Adam kıyıda yürürken bir lamba bulur ve ovar. Lambadan çıkan cin: Dile benden ne dilersen der. Adam bir süre düşünür ve: Hep Kıbrıs'a gitmek istemişimdir ama, hem hava hem de deniz taşıtlarından korkarım. Bana buradan Kıbrıs'a kadar bir köprü yap da oraya gidebileyim, yanıtını verir. Cin gülümseyerek bu köprünün çok pahalıya mal olacağını, köprünün bacaklarının çok derinlere oturmasının sakıncalı ve zor olduğunu, yapımına dünyanın beton ve çeliğinin gideceğini söyler ve adamdan başka bir dilekte bulunmasını ister. Adam bunun üzerine cinden ona 'kadınları anlama yeteneği' vermesini ister. Cin düşünür ve yanıt verir: -Şu senin köprü, tek şeritli mi olsun, çift şeritli mi?

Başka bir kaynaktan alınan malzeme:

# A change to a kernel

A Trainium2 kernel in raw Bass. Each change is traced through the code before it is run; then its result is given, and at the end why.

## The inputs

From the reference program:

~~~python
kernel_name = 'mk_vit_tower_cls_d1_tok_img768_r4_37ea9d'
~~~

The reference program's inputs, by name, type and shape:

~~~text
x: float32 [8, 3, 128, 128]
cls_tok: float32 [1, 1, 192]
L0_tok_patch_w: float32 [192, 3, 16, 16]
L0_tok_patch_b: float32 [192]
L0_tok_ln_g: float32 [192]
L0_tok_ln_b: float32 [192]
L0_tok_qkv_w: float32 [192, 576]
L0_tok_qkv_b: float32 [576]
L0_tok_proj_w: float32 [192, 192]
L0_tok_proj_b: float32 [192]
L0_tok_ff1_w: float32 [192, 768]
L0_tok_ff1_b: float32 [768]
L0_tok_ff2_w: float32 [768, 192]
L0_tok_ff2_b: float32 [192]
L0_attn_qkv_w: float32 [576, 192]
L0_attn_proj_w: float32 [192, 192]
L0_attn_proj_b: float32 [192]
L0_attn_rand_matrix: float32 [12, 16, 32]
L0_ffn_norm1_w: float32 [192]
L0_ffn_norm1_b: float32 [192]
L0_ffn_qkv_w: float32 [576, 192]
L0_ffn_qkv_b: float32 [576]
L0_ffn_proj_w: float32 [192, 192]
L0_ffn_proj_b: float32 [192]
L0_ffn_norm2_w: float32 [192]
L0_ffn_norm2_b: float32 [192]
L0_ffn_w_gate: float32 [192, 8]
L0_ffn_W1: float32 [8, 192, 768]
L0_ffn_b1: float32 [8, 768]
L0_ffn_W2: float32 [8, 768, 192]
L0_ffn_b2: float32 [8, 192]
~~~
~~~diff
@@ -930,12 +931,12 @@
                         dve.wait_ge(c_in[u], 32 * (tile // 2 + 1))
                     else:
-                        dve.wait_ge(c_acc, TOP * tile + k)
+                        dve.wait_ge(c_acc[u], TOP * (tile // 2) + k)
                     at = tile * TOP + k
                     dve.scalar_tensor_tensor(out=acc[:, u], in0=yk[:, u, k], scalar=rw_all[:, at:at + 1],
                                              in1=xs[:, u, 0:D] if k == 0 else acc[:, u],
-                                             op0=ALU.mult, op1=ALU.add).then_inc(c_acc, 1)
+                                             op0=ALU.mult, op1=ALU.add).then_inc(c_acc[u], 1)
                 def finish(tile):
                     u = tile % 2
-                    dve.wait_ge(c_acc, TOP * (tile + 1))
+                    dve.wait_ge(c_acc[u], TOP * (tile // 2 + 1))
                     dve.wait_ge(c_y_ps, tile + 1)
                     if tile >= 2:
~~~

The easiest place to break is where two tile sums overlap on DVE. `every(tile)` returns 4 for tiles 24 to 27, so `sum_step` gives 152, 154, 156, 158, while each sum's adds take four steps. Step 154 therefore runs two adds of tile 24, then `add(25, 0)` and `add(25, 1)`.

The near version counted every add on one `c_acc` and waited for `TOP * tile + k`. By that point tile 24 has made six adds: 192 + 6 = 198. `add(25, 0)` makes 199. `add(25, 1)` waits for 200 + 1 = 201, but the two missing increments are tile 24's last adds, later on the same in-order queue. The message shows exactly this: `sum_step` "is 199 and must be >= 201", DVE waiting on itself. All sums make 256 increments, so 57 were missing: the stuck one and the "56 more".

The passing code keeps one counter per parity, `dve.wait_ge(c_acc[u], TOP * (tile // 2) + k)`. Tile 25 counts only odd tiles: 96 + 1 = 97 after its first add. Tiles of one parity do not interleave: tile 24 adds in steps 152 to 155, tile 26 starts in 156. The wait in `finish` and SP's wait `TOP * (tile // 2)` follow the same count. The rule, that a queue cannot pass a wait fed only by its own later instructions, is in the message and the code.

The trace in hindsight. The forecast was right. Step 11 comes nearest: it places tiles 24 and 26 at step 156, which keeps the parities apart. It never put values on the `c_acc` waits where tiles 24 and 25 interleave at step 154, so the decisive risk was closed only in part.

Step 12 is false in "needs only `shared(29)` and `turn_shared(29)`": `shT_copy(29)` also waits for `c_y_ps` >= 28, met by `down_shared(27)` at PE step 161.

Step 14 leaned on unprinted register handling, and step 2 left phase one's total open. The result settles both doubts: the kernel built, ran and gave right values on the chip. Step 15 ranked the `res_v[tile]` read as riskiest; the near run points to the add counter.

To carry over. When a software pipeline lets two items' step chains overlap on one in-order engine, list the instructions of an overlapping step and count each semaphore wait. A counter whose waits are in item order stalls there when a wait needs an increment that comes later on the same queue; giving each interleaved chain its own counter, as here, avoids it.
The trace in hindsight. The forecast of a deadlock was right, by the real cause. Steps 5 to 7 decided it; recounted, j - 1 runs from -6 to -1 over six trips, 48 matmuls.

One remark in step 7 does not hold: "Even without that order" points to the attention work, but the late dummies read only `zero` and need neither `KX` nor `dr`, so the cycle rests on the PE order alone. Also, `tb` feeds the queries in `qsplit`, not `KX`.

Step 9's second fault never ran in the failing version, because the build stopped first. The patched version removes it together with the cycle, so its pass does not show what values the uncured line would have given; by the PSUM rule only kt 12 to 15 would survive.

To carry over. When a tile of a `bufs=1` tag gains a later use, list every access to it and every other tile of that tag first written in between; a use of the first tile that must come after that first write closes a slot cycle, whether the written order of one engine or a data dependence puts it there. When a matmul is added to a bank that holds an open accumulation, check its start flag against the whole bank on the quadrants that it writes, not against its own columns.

Patron (adam) ve sekreteri (kadın) şehir dışına yemeğe gitmek için arabayla yola çıkarlar. Fakat araba yolda problem yaratır. İnip bakarlar tamir olacak gibi değil. Burda kaldık diye söylenirler. İlerde bir küçük ev görürler. Giderler ve kapısının açık olduğunu görürler. Araladıkları kapıdan baktıklarında şanslarına bir de yatak olduğuna sevinirler. Adam,"sen yatağa yatabilirsin, ben de uyku tulumuyla şuraya kıvrılırım" der. Yatarlar. Biraz sonra sekreter "ben üşüyorum" der. Adam uyku tulumunun fermuarını açar, kalkar ve bir battaniye alıp kadının üzerine örter. Tekrar gider uyku tulumunun içine girer. Fakat çok geçmez. Kadın biraz da arzulu bir sesle "ama ben hala üşüyorum der". Adam yine kalkar ve bir battaniye daha alıp kadının üzerini örter. Döner, uyku tulumuna girip uyumaya çalışır. Yine biraz sonra kadın arzulu bir sesle "ama ben ısınamadım" der. Adam tekrar kalkar. Bir battaniye daha alır ve kadını örter. Dönüp tekrar uyku tulumunun içine girer. Biraz sonra kadın daha arzulu bir sesle "ama ben üşüyorum ve bir türlü ısınamıyorum" der. Adam "en iyisi biz seninle bu akşam evliymişik gibi davranalım, ne dersin?" diye sorar. Kadının hoşuna gider ve sevinçle "olur" der. Adam oldukça yükses tonda bağırır: "kalk ve şu lanet battaniyeyi alıp üzerini ört" der.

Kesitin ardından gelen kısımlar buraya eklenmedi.